I had to practice allowing myself to be tired, sad and/or angry. It comes with the territory. It’s called life. Anyone perpetuating the notion that black women or any women, really, are the angriest, ever, is untrue and unfair. It is just a disappointment, heaped on layers of other disappointments.
To add insult to injury, D.L. Hughley is not even funny enough for me to care about. The black men I count as my true friends know how to treat women, so this is not about them. I’m still allowed to be sad about and tired of the universal acceptance and passive invalidation of any defensiveness on the part of black women about old tired tropes of black-women-as-a-monolith-to-sell-products.
Kimberly N. Foster wrote thoughtfully about giving up the fight in defense of black men for For Harriet, which I totally get and can relate to. I’m at a point in my life where I am learning to surrender battles that are not mine, since part of what makes me gloriously happy is leaning toward my life’s purpose, writing, speaking and reading books that are not written by men who don’t know how to use their platforms for good and not evil.

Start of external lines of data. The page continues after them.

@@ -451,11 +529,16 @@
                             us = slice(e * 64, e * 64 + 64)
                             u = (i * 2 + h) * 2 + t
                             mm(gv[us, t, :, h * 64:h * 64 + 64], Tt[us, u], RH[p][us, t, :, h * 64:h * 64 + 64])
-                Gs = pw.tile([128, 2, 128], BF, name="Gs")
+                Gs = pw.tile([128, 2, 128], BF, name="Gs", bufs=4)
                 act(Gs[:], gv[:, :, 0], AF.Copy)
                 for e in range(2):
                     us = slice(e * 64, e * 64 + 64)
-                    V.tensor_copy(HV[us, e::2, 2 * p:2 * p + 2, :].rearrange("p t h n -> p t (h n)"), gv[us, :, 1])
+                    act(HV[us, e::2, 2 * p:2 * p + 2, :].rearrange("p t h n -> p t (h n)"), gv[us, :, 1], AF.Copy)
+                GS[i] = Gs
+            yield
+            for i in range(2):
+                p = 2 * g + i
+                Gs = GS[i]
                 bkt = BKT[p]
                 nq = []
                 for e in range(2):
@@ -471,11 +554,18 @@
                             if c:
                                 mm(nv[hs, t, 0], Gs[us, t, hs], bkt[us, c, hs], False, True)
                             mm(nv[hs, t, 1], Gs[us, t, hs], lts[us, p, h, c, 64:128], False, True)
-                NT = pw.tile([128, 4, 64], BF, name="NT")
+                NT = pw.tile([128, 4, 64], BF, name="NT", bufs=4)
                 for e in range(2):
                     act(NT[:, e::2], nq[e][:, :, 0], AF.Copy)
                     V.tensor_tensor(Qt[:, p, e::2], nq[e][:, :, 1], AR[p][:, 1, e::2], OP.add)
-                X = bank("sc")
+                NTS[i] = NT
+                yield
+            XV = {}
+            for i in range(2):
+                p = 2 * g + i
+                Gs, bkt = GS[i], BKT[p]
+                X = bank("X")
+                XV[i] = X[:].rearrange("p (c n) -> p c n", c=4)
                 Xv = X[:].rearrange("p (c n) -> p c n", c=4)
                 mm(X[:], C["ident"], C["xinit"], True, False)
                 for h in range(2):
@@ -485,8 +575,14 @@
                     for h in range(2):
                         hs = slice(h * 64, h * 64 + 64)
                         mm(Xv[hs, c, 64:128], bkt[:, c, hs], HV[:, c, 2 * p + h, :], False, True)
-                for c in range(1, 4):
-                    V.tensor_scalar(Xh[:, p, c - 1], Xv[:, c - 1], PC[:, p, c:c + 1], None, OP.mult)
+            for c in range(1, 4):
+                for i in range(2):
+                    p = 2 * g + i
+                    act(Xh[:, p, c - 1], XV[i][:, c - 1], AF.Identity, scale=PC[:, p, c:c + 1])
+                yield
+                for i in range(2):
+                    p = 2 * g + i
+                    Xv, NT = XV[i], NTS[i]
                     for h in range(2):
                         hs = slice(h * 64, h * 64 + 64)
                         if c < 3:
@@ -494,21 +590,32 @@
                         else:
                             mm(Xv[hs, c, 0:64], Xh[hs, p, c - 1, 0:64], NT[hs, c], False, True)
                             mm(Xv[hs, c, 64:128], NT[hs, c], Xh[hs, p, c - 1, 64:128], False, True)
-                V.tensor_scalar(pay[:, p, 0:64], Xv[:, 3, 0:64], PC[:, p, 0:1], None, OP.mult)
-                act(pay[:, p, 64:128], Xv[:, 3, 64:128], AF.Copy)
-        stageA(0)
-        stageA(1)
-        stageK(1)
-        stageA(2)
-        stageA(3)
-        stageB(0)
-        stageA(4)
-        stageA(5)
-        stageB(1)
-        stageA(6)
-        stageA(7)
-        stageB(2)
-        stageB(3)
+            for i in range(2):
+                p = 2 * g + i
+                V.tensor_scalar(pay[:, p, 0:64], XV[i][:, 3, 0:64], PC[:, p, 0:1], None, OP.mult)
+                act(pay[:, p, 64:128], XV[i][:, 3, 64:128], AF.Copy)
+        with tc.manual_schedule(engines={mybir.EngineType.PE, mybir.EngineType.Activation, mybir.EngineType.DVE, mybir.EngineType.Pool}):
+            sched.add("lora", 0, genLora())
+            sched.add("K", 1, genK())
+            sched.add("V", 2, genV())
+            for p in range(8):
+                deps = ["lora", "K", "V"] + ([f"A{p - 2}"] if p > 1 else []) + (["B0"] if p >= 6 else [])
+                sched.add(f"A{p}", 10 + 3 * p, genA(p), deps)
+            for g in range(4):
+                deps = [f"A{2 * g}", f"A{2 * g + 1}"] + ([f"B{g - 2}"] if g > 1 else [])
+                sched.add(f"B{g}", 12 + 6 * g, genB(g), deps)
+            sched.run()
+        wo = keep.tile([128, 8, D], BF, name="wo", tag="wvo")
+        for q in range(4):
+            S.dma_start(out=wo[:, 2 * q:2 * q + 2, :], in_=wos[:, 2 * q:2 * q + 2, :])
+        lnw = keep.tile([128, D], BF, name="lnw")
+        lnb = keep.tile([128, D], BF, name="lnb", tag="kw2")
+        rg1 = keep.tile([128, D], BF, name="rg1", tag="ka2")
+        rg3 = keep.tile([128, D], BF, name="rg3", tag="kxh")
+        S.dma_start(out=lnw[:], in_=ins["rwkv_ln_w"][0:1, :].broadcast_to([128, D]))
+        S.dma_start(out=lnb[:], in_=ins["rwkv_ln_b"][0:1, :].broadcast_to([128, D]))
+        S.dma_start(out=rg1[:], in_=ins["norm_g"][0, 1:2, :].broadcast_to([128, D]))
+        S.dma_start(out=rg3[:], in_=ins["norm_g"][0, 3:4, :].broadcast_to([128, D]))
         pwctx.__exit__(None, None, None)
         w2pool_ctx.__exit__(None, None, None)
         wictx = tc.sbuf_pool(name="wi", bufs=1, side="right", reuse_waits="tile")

The place where I get stuck is that I don’t think anyone wins when we only love the people who love us back. At the same time, we don’t have all the time in the world on this planet, so it seems wise to just ignore or give up on people who give up on you. I’m not an angry black woman as much as I’m a disappointed and weary one. Hurt, tired and self-protecting, maybe. But not angry.
There are more of us than any sound bite would lead you to believe.
I think it’s helpful to remember that our attention is our currency. I don’t choose to pay attention to the demeaning crap anymore, because it’s not worth the drama. It’s not exactly a boycott, and it doesn’t always feel as empowering as I’d like. But it is what keeps me moving toward happiness. And sometimes that’s all we need.